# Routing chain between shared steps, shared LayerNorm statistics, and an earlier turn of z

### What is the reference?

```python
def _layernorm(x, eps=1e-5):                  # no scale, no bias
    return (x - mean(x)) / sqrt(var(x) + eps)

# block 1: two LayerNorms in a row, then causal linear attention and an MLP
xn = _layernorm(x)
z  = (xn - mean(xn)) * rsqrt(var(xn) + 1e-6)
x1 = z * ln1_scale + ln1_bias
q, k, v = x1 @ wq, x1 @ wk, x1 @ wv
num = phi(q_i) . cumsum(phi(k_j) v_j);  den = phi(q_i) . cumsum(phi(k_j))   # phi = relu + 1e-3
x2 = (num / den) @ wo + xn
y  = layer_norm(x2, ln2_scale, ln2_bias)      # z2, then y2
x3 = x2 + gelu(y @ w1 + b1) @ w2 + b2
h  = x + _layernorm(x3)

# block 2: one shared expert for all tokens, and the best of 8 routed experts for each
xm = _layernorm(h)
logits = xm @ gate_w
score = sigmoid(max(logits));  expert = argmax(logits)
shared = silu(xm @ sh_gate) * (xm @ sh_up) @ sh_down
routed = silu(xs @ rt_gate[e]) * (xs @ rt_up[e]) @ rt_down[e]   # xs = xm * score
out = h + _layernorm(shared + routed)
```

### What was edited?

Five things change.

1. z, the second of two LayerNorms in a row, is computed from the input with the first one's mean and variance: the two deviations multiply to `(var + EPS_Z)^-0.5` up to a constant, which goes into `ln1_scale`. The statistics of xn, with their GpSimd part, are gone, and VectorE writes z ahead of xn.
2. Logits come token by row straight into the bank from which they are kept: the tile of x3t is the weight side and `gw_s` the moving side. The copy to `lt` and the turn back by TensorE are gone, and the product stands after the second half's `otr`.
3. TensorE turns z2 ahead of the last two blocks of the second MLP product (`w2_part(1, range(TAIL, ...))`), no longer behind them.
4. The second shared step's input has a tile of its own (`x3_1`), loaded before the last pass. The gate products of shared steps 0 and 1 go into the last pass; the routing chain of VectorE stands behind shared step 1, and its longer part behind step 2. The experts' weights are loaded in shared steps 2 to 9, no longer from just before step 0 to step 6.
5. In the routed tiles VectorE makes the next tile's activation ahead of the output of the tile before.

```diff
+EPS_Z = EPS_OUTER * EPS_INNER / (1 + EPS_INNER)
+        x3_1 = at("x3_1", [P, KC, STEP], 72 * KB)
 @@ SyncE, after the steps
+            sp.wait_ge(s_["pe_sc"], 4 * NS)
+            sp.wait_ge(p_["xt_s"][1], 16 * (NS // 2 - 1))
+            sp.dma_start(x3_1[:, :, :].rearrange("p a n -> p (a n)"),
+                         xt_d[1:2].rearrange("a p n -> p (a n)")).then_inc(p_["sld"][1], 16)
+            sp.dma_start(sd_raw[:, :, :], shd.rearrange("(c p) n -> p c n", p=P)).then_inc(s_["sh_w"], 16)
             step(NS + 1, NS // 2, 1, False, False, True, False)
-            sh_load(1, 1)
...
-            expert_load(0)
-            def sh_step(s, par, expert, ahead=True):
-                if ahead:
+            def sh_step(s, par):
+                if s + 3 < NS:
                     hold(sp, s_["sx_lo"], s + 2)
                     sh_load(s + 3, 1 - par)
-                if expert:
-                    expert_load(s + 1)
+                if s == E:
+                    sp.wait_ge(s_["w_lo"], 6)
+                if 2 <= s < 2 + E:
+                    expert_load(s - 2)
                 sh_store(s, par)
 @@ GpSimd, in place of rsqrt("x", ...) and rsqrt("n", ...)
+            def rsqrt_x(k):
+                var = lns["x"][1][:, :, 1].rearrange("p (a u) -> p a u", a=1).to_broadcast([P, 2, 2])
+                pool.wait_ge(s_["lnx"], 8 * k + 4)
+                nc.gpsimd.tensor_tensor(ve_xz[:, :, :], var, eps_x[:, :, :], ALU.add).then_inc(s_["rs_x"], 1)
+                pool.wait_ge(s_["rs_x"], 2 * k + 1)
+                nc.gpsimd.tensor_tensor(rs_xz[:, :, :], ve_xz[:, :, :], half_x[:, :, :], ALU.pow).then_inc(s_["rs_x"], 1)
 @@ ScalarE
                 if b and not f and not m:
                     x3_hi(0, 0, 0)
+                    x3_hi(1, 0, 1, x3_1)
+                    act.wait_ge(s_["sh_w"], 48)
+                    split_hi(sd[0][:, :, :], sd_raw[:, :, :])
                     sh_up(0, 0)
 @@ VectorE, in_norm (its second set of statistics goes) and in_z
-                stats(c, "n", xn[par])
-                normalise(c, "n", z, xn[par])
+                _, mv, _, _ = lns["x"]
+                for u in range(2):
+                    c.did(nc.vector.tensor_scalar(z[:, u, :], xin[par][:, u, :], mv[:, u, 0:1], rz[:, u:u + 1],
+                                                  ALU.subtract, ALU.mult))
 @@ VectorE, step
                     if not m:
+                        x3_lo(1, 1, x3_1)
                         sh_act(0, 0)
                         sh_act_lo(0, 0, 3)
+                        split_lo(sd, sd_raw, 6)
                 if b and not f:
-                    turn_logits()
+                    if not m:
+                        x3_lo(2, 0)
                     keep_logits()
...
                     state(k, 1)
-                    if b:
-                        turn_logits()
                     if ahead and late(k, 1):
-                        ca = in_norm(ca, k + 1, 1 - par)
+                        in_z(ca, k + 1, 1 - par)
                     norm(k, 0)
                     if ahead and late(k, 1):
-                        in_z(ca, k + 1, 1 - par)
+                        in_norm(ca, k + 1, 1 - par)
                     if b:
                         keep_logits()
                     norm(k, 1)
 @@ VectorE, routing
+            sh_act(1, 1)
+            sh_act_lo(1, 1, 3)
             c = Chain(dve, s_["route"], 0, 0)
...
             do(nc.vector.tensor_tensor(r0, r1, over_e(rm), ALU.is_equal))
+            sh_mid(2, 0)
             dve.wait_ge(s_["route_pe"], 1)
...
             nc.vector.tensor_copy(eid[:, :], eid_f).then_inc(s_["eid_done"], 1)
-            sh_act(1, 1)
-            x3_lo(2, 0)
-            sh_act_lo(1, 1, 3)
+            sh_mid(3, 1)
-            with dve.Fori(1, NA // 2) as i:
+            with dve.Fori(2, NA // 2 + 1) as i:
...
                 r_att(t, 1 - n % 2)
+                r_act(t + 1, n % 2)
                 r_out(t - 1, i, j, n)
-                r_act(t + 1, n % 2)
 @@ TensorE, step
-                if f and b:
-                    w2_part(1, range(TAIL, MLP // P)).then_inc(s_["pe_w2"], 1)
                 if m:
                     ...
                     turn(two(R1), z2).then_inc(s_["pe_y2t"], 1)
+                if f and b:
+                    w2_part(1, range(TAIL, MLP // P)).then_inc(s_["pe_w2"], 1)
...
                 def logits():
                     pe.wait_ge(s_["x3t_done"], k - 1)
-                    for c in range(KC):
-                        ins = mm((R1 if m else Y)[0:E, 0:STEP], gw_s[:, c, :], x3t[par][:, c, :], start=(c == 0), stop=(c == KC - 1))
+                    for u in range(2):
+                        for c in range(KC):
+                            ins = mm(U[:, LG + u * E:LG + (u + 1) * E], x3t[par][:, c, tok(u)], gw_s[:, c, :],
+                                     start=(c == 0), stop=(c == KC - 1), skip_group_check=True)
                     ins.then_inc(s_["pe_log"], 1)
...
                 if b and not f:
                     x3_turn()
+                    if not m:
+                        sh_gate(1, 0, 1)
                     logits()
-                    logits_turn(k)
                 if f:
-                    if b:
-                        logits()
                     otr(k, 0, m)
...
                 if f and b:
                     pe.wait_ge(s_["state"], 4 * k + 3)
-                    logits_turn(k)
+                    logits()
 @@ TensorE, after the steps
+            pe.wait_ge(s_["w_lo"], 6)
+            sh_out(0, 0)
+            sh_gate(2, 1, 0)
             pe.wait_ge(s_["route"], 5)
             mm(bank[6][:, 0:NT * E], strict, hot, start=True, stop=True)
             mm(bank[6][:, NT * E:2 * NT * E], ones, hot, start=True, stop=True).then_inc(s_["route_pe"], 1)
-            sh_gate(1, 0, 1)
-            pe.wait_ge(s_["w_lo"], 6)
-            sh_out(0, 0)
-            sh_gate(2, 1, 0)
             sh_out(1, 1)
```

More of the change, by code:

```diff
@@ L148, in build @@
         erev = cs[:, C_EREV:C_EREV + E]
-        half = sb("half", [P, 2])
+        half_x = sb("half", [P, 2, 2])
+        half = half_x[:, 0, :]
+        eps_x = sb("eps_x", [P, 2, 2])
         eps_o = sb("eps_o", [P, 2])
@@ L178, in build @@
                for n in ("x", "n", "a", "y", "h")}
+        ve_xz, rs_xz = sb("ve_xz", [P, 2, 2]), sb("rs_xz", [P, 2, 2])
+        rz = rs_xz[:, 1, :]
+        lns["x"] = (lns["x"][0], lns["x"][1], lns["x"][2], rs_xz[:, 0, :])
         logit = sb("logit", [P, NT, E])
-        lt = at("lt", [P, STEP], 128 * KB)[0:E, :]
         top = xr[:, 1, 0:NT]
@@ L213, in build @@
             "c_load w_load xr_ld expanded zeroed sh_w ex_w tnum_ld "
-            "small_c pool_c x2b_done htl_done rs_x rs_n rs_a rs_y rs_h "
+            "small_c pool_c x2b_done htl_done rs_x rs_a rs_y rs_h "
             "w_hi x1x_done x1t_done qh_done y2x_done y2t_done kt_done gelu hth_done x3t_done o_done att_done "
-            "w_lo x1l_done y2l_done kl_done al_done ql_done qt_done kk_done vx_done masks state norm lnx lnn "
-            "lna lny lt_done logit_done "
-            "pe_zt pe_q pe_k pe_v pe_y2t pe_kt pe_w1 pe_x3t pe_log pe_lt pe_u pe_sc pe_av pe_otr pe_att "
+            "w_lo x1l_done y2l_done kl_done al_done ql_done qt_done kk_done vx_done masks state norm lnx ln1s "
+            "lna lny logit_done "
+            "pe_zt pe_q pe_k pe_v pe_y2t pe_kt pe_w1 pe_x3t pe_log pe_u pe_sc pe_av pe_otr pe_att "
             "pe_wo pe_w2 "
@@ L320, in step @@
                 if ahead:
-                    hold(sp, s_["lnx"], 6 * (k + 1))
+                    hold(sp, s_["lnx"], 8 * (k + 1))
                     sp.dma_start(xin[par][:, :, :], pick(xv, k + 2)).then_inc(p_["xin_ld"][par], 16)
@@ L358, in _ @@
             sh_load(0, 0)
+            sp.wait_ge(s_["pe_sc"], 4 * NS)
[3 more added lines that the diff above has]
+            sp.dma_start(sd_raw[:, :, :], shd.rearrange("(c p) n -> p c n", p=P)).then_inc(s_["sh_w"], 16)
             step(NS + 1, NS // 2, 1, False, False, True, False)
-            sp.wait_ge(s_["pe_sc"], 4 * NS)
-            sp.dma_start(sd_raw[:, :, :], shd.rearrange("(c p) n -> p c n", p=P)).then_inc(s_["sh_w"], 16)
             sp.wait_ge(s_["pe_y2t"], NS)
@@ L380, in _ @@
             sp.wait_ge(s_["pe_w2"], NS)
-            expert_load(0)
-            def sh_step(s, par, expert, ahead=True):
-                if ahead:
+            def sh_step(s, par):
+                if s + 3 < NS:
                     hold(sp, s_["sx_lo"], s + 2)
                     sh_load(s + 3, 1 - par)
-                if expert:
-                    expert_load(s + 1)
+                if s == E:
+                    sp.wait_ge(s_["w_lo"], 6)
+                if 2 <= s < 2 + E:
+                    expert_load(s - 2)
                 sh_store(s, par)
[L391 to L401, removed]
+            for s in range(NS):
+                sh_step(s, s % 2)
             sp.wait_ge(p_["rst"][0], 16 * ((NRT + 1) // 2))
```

______________________________

#### WORK TASK
Give back one number only: the count of lines in the entries that hold the string "after".

#### WRITTEN SOLUTION
3